How being a good leader in business can translate to being a good partner in marriage.

I made a note a while back, maybe even a year ago, in the hodgepodge of notebooks I keep for the next story I’m working on. Each of us privately tending to our own decay. Our bodies, even in marriage, are such a private affair.

I have bad eyes. Genetic. So many surgeries. I also have an outrageously high, statistically significant risk of getting breast cancer. Recently, I looked into the abyss of genetic testing for the cancer bit. I decided not to. My decision came after much conferring with experts, my husband Hal being one of them. He is an expert on me.

And more recently I had another scare with my eyes. I won’t go into the boring details, but there were scary tests and talk of tumors and vascular anomalies inside my head. All is good. But that’s not the point. The point of this story is that I engaged with the personal of this really scary moment the way I would engage with a business hurdle, and it gave me tremendous perspective.

I decided not to just think good thoughts and trust that everything would be ok.
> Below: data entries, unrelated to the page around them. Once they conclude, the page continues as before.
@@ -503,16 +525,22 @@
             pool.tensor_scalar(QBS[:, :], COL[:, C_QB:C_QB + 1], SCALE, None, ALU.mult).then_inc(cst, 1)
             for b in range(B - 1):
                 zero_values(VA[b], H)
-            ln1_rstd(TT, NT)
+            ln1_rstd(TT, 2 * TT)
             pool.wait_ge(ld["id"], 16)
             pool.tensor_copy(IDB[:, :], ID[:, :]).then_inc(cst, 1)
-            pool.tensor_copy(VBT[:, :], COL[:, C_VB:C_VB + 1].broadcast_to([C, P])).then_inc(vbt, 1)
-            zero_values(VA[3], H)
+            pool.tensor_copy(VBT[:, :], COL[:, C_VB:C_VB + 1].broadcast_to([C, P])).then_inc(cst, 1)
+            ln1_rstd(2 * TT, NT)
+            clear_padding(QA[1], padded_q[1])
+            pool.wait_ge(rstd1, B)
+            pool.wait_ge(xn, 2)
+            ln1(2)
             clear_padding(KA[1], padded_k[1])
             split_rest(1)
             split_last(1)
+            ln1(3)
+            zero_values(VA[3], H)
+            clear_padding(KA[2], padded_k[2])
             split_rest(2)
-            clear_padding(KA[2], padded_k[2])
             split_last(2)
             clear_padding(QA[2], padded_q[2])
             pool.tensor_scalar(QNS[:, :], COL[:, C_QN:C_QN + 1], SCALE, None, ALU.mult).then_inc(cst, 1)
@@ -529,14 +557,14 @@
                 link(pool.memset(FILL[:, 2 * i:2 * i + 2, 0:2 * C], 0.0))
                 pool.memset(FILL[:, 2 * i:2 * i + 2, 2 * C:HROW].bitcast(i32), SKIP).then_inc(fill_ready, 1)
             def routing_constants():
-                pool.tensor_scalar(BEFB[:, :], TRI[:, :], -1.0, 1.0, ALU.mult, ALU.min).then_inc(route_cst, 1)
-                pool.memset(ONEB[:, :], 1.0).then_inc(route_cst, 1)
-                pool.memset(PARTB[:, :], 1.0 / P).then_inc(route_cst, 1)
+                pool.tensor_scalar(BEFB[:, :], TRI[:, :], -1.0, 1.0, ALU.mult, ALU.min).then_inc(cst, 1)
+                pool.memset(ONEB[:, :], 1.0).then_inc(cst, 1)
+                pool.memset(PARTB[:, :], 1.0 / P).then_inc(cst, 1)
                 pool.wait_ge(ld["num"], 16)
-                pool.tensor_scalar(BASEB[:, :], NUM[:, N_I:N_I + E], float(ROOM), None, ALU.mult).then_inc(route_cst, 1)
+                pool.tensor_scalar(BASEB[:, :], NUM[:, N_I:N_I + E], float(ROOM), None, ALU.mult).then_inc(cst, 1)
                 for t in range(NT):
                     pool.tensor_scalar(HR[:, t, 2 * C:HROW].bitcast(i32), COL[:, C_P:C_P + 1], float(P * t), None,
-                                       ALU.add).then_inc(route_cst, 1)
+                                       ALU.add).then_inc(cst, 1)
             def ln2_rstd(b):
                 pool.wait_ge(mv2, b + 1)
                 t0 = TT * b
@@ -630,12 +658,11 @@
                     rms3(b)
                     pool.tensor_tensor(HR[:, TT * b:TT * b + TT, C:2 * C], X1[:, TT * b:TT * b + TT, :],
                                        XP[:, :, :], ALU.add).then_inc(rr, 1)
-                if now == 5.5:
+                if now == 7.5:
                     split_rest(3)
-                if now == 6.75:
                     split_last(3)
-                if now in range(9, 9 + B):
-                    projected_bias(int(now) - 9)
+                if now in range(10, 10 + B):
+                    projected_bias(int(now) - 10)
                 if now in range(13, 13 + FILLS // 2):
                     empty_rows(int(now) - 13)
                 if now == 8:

I also made a pact with myself not to just worry about the worst case scenarios and hyperventilate.

I looked forward to a bad outcome and put together a team that I would literally trust with my life, knowing they would help get Hal and I through it. I spoke to everyone before there was a problem, and mapped out what could happen and how it would go down if there was a problem. Just like I would on a project.

On projects I know that teams like to have “if, then” scenarios planned out. If this happens, then we do that. If that happens… etc. It means that people, including myself, know what to do when the shit hits the fan.

I did this planning for myself, and for my husband. He would be overwhelmed taking care of me and our business. It was simple really: Look forward, put together the team that would be needed to support us. But there’s something funny that happens to us when it’s our own health. There’s an implied weakness to being sick, there’s shame, and hiding. All of this happens when there’s a problem in business, too. But people are trained to be rational, to mitigate, to succession plan.

I’m thrilled there was no shit, and no whirling fan. I’m also thrilled that I’ve learned that there are rational business practices that I’m deeply familiar with that can serve me, my friends and family, and my marriage, in case of emergency.